Won because he made her afraid to live.
So, to “show” him, Tania would usually go ahead with her plans for the evening. Because she was so attractive and so seemingly outgoing, she wound up going out with a great many different men. Never becoming serious about any of them.
She’d laugh, perhaps even have a good time. But she was always split about things. So split internally that she never could fully experience anything that was happening. If she went to bed with a man, if her desire to negate Jeff’s hold on her took her that route, it was only her body that was there. Emotionally, she always slipped away, too afraid of what the consequences of her actions might entail.

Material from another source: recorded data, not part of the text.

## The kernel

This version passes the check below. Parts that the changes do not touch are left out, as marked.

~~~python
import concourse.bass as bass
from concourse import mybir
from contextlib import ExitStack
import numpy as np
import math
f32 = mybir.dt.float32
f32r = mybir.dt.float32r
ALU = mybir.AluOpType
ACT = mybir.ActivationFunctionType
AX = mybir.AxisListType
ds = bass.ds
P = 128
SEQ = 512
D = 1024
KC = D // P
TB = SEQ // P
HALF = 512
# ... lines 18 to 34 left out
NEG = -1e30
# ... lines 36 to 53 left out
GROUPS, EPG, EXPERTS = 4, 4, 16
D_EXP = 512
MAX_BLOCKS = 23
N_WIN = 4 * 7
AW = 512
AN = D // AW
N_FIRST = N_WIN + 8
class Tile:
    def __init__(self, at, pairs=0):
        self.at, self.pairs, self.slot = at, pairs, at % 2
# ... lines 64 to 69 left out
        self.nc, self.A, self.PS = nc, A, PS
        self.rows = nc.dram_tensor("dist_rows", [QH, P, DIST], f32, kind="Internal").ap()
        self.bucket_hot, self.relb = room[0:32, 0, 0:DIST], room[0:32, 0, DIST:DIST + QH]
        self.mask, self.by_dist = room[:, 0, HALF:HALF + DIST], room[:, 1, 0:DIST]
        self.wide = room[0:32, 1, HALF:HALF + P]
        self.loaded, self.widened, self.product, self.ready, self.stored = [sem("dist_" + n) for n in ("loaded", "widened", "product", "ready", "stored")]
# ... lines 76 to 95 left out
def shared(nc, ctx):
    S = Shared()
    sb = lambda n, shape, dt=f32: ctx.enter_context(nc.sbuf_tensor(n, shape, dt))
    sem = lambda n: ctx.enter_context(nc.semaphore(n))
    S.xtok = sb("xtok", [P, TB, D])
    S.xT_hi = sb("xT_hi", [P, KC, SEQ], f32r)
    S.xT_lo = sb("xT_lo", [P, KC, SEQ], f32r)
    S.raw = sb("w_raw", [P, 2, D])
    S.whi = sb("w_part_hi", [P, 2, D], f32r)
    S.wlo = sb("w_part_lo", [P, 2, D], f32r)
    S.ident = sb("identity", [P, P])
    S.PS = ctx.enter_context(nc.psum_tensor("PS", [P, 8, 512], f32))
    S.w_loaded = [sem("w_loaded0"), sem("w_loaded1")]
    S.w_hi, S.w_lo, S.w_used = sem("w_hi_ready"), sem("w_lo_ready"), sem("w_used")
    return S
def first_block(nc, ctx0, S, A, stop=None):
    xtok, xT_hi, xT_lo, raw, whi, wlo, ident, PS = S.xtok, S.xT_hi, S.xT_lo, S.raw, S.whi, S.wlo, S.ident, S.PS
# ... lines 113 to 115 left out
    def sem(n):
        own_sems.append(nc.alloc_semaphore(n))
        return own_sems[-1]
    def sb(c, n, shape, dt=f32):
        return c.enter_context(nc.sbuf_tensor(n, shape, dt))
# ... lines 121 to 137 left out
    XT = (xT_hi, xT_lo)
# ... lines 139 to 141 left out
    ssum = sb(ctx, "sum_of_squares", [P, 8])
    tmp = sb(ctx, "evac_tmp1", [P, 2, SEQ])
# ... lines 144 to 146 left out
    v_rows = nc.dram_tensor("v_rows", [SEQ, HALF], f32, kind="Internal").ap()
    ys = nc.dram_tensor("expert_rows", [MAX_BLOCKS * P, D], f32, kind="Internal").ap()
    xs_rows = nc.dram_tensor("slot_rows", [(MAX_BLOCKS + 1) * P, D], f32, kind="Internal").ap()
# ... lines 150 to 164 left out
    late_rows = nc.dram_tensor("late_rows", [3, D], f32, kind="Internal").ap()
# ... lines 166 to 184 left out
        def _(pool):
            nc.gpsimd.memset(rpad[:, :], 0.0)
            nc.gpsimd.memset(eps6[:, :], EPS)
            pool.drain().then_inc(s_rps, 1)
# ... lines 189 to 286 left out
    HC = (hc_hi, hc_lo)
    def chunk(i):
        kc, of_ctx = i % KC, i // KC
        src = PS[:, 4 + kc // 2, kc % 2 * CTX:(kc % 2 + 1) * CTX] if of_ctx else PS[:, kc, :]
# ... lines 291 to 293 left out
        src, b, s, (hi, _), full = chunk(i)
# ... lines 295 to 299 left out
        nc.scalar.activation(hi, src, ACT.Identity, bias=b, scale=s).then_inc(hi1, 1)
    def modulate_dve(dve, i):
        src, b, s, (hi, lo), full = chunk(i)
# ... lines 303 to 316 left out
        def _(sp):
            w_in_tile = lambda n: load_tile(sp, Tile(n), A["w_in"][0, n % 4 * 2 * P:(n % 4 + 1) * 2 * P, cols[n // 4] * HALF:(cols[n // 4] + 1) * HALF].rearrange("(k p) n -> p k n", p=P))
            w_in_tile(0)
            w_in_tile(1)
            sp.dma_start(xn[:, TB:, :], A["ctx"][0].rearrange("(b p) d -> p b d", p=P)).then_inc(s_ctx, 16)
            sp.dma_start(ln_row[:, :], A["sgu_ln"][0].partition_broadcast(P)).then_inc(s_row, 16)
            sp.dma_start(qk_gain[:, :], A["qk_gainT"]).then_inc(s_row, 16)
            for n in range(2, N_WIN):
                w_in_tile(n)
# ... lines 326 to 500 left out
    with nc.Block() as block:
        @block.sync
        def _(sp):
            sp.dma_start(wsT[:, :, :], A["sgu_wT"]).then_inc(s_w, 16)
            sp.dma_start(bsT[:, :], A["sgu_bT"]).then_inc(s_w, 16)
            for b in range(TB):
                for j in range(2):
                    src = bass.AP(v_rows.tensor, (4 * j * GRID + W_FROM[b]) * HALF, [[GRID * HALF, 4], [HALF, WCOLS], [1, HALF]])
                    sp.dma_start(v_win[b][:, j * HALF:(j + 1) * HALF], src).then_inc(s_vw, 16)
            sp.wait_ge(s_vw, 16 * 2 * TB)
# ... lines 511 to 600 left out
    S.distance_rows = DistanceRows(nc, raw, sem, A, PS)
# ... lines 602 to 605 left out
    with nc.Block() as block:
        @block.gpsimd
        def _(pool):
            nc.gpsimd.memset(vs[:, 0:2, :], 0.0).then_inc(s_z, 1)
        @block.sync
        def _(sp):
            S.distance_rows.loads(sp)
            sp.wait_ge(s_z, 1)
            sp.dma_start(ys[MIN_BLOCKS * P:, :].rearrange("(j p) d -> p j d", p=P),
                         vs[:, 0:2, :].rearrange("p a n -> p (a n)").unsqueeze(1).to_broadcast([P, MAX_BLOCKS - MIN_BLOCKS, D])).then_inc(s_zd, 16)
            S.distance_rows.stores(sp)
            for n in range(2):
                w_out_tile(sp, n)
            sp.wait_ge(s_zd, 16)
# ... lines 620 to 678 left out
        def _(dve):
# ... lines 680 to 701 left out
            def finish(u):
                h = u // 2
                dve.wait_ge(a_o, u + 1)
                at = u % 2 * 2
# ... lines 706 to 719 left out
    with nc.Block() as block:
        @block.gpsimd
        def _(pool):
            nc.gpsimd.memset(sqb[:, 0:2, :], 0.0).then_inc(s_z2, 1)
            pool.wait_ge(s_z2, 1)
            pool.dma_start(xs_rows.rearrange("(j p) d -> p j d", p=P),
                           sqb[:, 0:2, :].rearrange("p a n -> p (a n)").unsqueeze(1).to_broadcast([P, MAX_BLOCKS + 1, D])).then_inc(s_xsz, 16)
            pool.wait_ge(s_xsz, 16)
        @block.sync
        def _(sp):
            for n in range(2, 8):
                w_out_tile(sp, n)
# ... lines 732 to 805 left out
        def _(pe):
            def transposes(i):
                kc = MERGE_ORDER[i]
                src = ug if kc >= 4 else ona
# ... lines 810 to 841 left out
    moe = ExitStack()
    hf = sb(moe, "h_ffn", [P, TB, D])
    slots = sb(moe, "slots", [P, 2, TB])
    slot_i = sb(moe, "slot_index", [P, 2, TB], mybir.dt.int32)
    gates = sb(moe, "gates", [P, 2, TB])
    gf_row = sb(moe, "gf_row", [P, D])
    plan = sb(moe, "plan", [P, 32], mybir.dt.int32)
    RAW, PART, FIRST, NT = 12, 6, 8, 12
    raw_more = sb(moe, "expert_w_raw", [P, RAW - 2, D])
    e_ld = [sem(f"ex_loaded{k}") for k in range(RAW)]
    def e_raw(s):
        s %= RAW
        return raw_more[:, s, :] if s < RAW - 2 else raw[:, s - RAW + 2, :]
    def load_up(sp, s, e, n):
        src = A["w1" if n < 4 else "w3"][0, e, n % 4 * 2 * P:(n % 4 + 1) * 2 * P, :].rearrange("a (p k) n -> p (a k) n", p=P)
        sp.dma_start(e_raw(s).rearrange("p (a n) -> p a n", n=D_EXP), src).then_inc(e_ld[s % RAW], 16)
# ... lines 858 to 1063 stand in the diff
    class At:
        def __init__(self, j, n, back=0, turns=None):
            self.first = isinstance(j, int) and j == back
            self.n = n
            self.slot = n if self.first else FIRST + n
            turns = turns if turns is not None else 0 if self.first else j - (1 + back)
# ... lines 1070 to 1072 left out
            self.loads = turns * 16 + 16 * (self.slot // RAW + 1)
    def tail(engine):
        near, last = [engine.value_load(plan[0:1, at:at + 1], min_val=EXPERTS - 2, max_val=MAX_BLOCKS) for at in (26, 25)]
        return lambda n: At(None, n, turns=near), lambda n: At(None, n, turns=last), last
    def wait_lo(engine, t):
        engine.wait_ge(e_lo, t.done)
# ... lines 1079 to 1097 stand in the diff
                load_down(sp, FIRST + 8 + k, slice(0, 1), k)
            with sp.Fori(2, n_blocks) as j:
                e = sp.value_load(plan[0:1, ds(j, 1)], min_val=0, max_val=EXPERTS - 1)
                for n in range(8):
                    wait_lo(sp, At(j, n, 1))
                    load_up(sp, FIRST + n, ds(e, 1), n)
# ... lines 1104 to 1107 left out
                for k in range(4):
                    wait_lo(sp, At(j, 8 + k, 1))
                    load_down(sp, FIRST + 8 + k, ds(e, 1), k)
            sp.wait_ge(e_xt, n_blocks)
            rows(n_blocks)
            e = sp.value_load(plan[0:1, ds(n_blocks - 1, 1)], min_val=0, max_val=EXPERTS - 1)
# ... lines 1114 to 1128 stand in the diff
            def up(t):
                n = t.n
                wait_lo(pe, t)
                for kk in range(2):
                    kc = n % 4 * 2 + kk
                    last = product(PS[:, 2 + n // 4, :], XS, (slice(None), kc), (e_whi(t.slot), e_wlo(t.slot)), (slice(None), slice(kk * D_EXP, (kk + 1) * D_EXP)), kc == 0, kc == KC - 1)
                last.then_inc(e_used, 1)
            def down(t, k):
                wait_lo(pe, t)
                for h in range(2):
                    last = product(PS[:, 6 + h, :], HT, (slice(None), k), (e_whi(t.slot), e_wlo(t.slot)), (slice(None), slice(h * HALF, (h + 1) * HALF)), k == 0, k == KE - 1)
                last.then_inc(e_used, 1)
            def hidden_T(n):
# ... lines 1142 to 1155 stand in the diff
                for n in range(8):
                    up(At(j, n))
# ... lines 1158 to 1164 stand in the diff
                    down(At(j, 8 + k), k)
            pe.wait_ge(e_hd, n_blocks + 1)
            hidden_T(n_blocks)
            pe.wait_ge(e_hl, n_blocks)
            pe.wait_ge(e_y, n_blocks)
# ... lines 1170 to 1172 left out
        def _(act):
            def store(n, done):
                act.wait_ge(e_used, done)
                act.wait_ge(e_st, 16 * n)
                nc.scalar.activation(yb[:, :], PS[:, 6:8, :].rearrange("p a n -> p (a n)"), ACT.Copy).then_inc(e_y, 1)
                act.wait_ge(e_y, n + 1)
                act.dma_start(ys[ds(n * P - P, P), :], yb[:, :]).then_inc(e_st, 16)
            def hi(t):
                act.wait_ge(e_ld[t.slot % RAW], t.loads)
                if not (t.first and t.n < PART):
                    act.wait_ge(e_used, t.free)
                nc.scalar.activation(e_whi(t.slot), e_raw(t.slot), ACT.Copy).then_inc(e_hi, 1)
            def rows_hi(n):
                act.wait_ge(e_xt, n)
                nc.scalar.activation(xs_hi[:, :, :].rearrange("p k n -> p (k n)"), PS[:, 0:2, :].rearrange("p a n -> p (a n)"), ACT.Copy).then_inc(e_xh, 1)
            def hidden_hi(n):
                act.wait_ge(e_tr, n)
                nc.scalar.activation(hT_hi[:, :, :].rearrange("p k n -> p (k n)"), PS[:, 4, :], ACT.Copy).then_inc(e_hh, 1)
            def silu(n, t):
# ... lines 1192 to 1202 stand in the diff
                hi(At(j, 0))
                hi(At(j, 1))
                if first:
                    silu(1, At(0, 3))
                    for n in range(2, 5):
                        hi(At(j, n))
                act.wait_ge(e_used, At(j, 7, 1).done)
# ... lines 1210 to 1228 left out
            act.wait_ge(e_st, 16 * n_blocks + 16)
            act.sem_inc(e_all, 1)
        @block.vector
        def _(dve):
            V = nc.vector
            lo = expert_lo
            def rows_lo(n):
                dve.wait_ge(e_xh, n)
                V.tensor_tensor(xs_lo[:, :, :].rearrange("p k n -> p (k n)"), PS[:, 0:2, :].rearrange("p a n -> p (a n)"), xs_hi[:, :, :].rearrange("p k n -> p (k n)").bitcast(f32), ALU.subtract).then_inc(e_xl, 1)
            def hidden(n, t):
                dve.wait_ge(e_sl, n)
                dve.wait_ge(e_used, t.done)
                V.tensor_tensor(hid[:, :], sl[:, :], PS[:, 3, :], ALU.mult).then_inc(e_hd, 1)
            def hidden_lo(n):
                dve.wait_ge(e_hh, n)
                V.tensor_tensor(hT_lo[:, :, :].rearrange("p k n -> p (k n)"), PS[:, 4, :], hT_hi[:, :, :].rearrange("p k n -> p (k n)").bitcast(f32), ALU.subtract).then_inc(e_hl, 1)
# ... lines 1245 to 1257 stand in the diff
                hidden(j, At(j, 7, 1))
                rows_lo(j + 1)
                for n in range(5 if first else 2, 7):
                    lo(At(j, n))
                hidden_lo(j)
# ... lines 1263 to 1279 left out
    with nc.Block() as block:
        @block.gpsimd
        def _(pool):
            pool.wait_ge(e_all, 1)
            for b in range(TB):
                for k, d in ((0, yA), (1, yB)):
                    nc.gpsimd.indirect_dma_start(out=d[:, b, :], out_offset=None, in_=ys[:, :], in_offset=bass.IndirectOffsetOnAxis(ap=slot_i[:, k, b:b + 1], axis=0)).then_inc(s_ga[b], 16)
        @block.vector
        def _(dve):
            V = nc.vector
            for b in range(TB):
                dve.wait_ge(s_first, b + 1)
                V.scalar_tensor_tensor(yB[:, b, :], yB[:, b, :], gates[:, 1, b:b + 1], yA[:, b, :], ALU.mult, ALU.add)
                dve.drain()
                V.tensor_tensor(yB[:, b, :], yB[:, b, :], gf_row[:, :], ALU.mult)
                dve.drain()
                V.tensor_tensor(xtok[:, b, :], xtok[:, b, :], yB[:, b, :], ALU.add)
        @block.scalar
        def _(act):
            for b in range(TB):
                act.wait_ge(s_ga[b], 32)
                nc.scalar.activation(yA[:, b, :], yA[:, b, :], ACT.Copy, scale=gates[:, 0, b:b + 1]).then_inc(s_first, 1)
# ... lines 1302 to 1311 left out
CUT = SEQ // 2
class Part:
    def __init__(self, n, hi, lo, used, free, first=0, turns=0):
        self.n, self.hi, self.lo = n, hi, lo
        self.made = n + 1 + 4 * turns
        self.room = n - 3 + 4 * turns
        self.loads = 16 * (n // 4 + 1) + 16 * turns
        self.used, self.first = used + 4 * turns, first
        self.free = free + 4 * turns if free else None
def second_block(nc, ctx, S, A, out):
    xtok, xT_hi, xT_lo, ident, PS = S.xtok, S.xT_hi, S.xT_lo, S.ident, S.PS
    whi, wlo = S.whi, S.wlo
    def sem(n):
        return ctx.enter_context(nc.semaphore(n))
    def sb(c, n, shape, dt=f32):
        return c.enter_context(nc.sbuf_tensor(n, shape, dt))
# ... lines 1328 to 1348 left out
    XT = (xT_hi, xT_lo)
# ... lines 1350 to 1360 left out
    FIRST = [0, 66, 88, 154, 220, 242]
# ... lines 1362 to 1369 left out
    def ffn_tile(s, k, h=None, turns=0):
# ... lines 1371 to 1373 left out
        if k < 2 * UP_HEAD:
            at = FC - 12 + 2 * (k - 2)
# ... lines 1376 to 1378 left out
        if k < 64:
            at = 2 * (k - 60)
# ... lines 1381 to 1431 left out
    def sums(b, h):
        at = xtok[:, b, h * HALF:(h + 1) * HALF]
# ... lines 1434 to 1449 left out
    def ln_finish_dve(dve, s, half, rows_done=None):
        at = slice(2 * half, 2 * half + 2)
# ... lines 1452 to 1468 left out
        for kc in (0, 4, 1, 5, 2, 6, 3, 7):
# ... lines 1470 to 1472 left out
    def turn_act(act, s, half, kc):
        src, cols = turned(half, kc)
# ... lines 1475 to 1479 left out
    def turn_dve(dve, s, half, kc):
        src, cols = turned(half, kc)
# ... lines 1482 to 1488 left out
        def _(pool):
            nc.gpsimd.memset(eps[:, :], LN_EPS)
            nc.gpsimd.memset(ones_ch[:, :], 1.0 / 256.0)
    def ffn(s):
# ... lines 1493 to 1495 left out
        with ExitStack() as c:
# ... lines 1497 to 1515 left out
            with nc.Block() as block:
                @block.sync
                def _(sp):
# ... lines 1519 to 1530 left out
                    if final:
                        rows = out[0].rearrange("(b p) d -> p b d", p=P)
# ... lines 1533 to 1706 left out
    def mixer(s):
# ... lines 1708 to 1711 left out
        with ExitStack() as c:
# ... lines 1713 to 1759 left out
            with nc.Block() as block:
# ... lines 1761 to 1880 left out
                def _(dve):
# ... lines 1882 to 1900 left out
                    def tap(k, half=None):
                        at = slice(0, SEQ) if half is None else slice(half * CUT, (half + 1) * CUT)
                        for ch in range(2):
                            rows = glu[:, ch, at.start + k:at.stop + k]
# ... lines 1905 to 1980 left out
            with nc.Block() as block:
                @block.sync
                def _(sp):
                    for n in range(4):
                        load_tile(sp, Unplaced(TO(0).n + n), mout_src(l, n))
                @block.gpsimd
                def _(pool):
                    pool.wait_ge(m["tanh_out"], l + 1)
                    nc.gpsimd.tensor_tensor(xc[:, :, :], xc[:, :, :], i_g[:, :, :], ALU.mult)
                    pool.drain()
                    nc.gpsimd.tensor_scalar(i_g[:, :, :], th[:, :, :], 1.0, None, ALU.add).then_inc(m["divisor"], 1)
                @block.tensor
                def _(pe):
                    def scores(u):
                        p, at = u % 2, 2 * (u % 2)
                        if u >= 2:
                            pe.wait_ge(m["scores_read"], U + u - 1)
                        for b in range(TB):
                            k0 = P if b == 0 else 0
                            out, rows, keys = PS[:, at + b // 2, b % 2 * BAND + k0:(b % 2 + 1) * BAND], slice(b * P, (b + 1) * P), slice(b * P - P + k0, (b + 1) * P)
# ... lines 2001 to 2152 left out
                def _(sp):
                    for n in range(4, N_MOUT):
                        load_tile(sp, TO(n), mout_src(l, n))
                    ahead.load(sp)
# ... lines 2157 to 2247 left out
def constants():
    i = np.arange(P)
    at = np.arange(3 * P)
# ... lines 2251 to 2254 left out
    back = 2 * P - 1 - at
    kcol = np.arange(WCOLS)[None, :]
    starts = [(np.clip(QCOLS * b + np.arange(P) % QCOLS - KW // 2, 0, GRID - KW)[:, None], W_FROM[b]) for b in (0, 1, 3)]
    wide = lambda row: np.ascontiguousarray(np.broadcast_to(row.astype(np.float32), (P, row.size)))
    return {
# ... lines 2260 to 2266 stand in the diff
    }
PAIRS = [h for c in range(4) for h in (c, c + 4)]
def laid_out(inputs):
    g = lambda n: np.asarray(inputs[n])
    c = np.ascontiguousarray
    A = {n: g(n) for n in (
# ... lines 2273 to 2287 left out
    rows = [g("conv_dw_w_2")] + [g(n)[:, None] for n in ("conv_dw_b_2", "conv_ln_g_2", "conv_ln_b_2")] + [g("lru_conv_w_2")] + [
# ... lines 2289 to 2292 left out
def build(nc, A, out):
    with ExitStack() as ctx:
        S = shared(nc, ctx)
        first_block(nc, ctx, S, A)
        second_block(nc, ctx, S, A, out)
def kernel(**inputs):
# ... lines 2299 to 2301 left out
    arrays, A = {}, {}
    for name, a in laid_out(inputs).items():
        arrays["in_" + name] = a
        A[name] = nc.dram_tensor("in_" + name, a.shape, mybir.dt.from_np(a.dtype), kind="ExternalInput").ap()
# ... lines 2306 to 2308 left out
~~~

And her mental game of Ping-Pong always began here, in the bedroom, as she pondered the sanity of what she was undertaking while she moved hangers about in her closet, trying to pick out something to wear.
Just as she took out a dark blue sheath, she cursed under her breath.
No, damn it, she wasn’t going to keep doing this. Jesse Steele was a nice guy, gave off nice-guy vibes, and it was just dinner, anyway. The man didn’t even know where she lived and as long as she went to a crowded place, she’d be fine. They’d meet, eat, talk and then, for tonight, go their separate ways.
And then she would think about her options.
Nothing to worry about, she told herself sternly as she slid the zipper up the back of the sheath.
She didn’t set out to like him.
Wasn’t prepared to like him.
Didn’t want to like him.
Liking someone only complicated things. You didn’t have to like the person you were physically attracted to. Liking them got in the way of the sex and, when she came right down to it, that was as far as she ever planned things. To cap off the evening with sex. Sex that would—maybe this time—somehow disintegrate the memory of that other time. That time that had smashed her soul into tiny pieces.
But all that would come—if it came at all—later. She never, ever allowed herself to be coaxed into bed on the first date. She might be lost, but she wasn’t easy. And things were done according to her plans, not anyone else’s. She made the terms, she called the shots. She only allowed the man to think he was the aggressor. He wasn’t. She was. And as the aggressor, she had the right to end it whenever she wished.